[Knowledge point] suffix array

Source: Internet
Author: User
Tags alphabetic character

This part of the article refers to the Rujia "algorithm competition introduction to the Classic Training Guide", hereby stated.

1. Preface

Take advantage of these days in the morning, the suffix array was roughly read. The concept of this thing itself may not have much to understand the problem, but it extends the knowledge is very complex, many, and its two brothers-suffix tree, suffix automaton, is not built up.

2. Concept

Previously mentioned Aho-corasick automata (http://www.cnblogs.com/jinkun113/p/4682853.html), speak a little bit ... It is used to solve multi-template matching problems. But the premise is to know all the templates in advance, in the actual application, we can not know in advance the query content, such as in the search engine, your query is not directly preprocessed. At this point, you need to preprocess the text string rather than the query content each time. An array of suffixes, which is simpler to say, is to store an array of all suffixes of a string, and then analyze its function.

3. Build

First, assume a string BANANA, add a non-alphabetic character "$" later, represent an identity character that does not appear, and then insert all of its suffix--banana$,anana$,nana$,ana$,na$,a$ into a trie. Because of the presence of the identity character, each suffix of the string corresponds to a leaf node one by one. :

[Picture Invalid]

In the actual application, the suffix trie will not branch of the chain merged together to get the so-called suffix tree, but because the suffix tree construction algorithm is difficult to understand, and easy to write wrong, so in the competition is rarely used, so temporarily do not study. In contrast, an array of suffixes is a must-have, time-efficient, code-simple, and hard-to-write error.
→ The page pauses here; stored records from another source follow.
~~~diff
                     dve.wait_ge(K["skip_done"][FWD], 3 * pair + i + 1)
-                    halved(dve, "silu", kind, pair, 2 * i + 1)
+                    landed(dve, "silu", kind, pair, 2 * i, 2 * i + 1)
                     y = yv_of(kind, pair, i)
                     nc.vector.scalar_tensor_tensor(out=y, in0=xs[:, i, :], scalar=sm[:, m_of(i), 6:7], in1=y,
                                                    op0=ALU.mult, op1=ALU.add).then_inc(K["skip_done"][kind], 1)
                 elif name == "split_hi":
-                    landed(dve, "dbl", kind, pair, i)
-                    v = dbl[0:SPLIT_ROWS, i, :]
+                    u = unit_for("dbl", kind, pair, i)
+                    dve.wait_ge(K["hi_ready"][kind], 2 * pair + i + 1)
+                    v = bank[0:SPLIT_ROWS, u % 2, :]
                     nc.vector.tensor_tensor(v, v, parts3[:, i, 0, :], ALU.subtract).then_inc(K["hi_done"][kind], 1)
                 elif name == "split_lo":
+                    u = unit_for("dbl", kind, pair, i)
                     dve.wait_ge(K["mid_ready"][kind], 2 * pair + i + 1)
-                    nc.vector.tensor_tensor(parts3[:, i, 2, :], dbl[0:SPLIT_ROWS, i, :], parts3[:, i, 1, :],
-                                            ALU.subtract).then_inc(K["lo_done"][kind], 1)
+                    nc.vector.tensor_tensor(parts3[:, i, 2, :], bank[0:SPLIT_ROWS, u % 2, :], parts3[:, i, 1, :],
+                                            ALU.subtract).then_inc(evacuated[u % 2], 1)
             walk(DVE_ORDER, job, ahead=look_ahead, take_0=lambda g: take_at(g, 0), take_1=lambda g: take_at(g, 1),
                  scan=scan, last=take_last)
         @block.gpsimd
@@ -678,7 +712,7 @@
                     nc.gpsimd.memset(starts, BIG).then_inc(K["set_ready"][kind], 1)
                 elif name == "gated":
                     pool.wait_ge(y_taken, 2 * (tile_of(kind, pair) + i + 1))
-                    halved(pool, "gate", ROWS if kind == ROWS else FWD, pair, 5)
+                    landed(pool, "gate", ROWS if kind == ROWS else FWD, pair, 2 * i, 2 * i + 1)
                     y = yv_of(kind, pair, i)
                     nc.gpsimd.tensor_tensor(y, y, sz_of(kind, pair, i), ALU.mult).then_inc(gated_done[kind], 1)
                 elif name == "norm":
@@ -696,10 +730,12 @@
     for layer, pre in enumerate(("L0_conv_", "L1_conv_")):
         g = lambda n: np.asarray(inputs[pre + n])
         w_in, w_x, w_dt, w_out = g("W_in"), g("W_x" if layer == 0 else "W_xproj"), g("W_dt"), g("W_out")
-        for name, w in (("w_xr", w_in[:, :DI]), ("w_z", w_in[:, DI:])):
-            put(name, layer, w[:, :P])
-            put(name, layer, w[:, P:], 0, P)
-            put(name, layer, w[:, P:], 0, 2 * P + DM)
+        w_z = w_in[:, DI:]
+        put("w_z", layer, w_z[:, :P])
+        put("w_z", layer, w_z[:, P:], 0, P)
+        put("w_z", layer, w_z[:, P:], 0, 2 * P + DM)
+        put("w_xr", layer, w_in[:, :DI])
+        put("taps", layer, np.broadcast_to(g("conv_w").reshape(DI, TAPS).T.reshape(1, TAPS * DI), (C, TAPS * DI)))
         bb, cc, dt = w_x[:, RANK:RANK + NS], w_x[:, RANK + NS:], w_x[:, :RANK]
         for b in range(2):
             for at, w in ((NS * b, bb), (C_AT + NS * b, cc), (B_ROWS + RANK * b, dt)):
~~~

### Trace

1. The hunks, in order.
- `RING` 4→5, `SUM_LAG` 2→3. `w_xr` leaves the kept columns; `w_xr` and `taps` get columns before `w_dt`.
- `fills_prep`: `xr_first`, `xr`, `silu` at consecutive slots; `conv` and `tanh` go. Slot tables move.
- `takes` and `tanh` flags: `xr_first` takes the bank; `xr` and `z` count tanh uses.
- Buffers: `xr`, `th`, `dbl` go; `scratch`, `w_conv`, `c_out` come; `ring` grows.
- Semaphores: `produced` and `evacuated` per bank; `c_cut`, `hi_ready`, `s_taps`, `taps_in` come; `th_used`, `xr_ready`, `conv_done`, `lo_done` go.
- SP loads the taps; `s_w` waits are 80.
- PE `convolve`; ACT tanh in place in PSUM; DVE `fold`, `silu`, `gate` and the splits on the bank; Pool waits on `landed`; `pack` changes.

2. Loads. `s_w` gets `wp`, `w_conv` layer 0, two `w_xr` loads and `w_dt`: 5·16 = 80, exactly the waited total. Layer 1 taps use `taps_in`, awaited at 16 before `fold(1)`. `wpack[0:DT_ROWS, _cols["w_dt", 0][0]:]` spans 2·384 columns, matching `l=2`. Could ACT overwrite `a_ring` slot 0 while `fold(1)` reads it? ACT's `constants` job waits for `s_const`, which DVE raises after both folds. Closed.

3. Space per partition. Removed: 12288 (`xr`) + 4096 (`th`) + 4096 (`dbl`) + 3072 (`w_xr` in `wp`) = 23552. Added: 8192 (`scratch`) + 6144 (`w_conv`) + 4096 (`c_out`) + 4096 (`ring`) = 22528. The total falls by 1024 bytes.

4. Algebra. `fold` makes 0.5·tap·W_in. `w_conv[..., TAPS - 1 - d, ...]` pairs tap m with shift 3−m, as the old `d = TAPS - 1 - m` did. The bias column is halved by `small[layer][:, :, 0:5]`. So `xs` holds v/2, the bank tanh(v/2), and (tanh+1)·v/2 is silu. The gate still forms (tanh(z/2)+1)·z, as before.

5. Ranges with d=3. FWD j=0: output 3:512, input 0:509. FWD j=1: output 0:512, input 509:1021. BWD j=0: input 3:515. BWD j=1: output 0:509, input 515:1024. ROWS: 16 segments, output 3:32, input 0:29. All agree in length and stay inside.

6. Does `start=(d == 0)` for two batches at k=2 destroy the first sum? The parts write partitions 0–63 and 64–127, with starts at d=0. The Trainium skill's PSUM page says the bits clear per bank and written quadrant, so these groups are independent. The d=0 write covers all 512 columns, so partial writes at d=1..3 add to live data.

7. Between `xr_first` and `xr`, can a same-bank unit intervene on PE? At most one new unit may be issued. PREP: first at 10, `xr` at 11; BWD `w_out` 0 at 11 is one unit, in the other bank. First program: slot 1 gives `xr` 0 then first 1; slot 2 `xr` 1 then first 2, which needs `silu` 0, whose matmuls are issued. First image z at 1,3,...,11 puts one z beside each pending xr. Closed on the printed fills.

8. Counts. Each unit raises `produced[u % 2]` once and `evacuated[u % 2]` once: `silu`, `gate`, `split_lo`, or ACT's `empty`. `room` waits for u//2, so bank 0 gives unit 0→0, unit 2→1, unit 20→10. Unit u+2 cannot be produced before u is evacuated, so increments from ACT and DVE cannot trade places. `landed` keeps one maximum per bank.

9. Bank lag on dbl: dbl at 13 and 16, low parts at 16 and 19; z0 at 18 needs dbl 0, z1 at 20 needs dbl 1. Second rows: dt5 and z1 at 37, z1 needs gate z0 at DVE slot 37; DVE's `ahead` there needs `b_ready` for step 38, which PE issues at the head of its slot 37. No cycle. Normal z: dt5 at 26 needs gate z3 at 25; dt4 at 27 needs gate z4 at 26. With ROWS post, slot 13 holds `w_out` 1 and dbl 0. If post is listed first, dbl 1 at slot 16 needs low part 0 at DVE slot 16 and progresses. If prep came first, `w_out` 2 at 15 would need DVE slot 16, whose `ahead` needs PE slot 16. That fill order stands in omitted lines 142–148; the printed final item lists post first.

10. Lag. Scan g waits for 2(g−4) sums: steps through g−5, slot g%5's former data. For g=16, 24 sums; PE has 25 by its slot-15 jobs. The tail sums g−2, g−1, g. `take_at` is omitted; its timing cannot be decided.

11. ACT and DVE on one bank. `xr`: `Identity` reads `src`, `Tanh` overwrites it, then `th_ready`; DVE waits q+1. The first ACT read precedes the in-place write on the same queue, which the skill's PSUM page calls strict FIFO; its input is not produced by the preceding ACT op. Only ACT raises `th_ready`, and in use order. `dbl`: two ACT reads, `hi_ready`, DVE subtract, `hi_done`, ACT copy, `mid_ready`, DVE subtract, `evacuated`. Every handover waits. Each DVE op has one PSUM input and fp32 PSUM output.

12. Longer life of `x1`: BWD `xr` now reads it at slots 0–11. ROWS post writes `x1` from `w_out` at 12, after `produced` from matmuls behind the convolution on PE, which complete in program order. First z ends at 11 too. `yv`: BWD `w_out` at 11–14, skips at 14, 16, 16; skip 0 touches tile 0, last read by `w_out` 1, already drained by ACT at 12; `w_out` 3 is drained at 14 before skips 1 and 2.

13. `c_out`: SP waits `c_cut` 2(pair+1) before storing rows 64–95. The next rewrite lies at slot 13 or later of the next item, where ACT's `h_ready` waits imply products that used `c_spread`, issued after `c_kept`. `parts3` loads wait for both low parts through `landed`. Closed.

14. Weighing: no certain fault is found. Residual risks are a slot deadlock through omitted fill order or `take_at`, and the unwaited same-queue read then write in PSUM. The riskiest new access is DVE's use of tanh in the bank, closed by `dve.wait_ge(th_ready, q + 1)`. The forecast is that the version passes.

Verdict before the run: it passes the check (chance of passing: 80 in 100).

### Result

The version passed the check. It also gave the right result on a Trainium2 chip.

When we draw the suffix trie, we rank the letters with the small dictionary order on the left. Since the leaf node and the suffix one by one correspond, we now label each leaf node the first letter of the suffix in the original string position,

[Picture Invalid]

By connecting all the subscripts together, the so-called suffix array is built. The suffix array for banana is sa[]={5,3,1,0,4,2}. And according to the suffix trie is easy to get, this is based on each suffix of the dictionary sequence of ordering. In this case, we can get directly through a quick sort O (n log n). However, when comparing any of the two suffixes, O (n) is required, so this is O (n^2 log n), which cannot be carried.

4. Multiplication

The multiplication algorithm for the invention of Manber and Myers is described below, with the time complexity O (n log n) (o (n log^2 N) if not in Cardinal order.

First, all individual characters are sorted (also understood as the 1th character sort for each suffix, so that the subsequent steps are easier to connect),

[Picture Invalid]

For each letter,

[Knowledge point] suffix array

Contact Us

The content source of this page is from Internet, which doesn't represent Alibaba Cloud's opinion; products and services mentioned on that page don't have any relationship with Alibaba Cloud. If the content of the page makes you feel confusing, please write us an email, we will handle the problem within 5 days after receiving your email.
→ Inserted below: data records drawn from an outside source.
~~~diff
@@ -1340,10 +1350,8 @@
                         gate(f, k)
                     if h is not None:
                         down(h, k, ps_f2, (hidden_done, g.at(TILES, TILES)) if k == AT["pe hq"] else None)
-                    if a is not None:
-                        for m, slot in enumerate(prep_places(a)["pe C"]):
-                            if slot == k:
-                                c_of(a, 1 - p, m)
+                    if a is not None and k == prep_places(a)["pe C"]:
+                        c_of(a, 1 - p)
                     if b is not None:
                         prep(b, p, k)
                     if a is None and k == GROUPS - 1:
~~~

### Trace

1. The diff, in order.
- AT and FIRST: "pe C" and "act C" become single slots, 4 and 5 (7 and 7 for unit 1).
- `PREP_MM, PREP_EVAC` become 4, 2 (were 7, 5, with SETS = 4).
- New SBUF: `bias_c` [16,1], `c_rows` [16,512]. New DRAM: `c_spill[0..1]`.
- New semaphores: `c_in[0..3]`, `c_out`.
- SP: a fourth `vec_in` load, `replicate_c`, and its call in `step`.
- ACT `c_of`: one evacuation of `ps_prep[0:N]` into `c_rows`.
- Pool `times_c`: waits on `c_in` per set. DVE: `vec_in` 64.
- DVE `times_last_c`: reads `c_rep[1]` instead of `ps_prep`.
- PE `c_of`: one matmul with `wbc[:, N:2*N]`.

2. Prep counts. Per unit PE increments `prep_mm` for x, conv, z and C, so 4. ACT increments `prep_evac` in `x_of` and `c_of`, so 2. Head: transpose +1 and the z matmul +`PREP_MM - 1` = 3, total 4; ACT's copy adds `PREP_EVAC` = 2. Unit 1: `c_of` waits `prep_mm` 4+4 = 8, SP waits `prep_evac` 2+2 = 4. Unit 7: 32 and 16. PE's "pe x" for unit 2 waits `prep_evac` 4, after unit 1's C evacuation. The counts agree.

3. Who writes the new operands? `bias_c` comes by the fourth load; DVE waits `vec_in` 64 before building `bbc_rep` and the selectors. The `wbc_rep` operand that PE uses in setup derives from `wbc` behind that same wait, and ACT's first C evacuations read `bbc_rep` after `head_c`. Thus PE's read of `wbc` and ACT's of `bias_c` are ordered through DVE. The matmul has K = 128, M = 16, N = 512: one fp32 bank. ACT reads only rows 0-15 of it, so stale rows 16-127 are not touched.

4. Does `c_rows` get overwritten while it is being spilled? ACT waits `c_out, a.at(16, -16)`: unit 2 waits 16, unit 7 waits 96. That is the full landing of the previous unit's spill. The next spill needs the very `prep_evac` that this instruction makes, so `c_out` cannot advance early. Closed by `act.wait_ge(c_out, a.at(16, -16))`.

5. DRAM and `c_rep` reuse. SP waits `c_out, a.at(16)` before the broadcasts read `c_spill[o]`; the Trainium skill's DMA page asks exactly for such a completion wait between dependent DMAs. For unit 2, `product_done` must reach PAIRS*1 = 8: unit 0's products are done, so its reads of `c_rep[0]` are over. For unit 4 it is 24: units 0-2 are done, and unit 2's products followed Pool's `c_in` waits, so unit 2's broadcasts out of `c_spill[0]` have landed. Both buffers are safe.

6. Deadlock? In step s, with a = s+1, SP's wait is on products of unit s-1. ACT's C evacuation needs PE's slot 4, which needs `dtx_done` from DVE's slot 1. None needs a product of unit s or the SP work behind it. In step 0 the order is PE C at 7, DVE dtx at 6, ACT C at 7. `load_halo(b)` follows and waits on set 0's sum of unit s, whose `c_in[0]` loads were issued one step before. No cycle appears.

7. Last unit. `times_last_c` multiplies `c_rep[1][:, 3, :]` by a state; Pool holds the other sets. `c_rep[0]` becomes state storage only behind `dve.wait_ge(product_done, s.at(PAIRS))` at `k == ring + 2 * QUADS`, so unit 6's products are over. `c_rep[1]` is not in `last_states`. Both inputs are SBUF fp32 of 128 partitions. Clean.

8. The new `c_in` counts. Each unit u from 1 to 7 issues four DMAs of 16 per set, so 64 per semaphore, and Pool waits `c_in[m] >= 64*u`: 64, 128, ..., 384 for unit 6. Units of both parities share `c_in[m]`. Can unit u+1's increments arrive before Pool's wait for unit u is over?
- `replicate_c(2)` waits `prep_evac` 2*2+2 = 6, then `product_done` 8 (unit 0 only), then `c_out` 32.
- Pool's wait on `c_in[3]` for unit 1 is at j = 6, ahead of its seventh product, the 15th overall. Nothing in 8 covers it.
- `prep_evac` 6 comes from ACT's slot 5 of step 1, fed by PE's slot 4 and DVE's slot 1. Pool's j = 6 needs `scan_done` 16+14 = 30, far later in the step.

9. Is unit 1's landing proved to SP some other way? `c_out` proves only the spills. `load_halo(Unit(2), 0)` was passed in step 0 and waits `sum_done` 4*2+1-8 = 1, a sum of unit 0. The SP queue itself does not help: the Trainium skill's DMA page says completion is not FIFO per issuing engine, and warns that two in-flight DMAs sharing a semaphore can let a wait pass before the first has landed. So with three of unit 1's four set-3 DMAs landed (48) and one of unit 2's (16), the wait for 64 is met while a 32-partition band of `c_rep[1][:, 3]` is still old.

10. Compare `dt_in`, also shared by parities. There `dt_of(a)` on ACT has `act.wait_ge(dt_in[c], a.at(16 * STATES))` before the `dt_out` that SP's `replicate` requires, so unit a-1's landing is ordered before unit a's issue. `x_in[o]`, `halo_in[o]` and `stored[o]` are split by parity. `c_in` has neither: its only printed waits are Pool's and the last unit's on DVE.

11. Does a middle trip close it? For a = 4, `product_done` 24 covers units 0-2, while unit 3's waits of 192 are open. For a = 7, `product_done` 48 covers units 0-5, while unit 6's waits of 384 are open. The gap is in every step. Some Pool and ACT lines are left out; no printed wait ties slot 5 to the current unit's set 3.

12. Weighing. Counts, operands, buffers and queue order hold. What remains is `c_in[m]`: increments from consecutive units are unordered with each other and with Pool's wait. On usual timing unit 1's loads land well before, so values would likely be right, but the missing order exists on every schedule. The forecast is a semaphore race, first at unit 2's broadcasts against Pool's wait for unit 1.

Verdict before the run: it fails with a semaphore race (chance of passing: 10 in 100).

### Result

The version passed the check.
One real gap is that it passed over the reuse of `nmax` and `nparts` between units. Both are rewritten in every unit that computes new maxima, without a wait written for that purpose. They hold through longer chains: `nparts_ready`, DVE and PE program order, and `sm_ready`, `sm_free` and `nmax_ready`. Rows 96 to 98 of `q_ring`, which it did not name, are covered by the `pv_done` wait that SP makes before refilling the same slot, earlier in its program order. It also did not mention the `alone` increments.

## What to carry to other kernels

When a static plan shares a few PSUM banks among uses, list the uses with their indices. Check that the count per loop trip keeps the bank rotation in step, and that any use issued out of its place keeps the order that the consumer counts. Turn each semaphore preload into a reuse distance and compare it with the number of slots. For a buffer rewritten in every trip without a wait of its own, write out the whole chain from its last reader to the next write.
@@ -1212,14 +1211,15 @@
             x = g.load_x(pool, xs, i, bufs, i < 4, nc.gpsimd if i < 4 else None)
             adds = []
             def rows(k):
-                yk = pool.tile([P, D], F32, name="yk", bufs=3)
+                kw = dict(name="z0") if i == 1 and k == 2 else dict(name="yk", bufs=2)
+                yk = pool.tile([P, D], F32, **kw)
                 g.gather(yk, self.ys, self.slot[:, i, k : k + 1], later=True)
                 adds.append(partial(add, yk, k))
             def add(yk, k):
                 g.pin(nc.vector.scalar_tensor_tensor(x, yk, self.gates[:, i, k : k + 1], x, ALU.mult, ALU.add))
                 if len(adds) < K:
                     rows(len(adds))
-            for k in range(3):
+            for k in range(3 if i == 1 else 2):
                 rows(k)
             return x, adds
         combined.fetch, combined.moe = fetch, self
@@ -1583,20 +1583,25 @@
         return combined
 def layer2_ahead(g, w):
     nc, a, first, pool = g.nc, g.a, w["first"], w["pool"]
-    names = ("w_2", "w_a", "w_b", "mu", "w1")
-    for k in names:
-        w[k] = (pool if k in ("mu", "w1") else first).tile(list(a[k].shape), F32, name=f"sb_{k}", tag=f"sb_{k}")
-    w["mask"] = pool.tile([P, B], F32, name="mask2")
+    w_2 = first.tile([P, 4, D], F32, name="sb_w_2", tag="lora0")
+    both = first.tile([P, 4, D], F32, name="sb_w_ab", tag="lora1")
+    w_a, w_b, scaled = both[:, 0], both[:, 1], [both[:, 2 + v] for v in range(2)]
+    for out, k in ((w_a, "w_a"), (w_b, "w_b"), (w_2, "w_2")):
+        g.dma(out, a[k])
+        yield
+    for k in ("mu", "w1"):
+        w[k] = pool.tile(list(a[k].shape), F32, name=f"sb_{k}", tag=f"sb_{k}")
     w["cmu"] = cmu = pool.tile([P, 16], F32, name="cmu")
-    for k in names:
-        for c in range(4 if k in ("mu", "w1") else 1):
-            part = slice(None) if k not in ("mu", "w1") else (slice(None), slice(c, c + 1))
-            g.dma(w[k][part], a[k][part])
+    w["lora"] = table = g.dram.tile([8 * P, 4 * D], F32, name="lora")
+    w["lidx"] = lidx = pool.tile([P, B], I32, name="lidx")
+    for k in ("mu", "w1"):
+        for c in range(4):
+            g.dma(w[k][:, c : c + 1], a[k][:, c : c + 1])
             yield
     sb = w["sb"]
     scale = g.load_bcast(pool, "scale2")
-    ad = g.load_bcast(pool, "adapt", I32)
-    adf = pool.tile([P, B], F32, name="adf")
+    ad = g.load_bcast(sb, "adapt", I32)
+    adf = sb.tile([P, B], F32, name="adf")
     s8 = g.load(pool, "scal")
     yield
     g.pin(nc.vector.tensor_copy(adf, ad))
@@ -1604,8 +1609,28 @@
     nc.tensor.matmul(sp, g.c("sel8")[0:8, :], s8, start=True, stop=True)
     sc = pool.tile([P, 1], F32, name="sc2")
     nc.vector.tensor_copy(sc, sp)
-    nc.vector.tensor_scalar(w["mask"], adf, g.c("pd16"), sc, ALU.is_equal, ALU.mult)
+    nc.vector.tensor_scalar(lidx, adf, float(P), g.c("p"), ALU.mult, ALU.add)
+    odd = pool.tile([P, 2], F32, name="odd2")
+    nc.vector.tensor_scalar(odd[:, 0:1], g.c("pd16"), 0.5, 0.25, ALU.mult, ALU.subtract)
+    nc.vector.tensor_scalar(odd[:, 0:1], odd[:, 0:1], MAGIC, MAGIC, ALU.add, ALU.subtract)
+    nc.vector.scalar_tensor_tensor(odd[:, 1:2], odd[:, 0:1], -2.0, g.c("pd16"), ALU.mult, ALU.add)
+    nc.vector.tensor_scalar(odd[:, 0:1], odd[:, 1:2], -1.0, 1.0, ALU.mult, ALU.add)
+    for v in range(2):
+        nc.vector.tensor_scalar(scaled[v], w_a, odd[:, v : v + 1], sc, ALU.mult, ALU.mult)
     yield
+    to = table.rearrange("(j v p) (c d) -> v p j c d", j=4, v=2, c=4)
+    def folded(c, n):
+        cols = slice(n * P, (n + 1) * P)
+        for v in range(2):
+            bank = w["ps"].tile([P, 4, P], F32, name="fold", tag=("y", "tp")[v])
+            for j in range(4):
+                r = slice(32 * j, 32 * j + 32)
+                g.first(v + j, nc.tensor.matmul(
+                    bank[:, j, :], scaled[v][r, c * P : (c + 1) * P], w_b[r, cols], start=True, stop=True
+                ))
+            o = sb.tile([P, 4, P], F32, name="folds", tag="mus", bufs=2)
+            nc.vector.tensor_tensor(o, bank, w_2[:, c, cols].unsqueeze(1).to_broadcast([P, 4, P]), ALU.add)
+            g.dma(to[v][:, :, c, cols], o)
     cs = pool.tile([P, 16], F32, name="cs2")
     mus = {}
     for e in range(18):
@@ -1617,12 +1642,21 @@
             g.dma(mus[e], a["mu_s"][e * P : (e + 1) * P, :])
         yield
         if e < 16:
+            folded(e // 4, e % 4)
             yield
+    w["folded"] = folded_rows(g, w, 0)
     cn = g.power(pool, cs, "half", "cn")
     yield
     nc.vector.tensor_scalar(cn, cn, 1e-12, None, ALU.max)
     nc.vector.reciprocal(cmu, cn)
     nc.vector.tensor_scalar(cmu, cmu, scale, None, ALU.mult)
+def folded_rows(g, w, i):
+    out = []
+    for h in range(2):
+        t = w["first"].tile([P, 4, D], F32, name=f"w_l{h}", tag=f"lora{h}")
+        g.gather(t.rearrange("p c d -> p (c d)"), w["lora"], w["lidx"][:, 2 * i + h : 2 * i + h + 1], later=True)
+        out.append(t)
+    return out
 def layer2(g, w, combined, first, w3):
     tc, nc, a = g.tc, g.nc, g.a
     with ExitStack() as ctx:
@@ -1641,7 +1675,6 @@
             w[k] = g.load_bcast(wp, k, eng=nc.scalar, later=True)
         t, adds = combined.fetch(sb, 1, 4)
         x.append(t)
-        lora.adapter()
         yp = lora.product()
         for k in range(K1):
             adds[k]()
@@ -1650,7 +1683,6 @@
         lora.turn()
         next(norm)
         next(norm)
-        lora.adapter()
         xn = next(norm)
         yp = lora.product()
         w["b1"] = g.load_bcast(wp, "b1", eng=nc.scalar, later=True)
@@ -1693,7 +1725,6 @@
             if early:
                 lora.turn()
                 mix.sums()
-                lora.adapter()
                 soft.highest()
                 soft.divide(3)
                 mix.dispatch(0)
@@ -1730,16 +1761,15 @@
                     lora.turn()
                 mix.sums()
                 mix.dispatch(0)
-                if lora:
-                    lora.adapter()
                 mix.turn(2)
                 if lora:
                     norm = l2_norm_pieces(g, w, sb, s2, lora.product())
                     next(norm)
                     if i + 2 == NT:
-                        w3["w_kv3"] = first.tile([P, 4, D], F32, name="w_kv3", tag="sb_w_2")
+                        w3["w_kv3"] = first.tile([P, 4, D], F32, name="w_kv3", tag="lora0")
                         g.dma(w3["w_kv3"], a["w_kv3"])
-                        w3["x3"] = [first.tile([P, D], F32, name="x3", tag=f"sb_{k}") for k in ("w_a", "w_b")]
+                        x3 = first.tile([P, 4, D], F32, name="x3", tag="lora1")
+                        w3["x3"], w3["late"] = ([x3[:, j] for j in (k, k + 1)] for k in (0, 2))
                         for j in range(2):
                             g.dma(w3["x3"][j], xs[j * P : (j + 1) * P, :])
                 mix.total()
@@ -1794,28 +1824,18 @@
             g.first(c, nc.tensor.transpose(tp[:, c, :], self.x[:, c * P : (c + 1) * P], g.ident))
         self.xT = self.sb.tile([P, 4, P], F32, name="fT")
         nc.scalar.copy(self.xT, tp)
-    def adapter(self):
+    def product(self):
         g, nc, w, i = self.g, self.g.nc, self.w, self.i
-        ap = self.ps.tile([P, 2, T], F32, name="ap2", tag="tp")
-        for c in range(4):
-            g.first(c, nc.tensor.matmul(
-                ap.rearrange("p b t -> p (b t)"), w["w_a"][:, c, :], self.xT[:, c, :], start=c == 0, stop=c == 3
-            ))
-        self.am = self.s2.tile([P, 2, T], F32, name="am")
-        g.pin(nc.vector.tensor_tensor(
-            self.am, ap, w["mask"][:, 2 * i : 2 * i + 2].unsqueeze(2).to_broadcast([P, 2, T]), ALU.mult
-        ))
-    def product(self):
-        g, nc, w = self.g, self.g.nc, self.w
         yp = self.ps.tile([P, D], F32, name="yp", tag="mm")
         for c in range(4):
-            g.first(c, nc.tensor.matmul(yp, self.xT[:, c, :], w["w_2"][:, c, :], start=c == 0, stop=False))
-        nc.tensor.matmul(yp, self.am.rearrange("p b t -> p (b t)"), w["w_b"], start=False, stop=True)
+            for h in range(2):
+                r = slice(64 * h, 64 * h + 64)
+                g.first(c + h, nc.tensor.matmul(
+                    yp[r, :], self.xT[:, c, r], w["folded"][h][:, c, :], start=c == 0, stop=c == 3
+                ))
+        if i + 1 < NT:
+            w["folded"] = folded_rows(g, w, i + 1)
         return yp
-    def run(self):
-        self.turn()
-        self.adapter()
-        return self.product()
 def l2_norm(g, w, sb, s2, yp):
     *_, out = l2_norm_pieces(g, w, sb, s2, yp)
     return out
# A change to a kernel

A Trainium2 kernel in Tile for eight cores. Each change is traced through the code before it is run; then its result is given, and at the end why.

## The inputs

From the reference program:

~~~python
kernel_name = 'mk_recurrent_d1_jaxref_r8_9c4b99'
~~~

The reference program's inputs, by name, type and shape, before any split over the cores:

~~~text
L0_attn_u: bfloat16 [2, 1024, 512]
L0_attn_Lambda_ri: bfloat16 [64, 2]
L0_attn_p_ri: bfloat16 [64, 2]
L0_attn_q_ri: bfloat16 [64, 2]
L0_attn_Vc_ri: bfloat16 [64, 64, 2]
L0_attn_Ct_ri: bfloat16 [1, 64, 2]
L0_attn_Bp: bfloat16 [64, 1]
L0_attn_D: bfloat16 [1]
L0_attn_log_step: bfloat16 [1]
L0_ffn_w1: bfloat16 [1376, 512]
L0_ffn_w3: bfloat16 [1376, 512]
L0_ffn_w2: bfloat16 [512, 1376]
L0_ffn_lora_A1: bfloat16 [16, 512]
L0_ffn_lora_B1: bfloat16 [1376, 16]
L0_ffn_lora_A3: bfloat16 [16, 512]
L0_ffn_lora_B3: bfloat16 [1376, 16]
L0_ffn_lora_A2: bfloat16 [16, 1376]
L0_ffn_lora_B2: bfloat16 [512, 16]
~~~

If you find any instances of plagiarism from the community, please send an email to: info-contact@alibabacloud.com and provide relevant evidence. A staff member will contact you within 5 working days.

A Free Trial That Lets You Build Big!

Start building with 50+ products and up to 12 months usage for Elastic Compute Service

  • Sales Support

    1 on 1 presale consultation

  • After-Sales Support

    24/7 Technical Support 6 Free Tickets per Quarter Faster Response

  • Alibaba Cloud offers highly flexible support services tailored to meet your exact needs.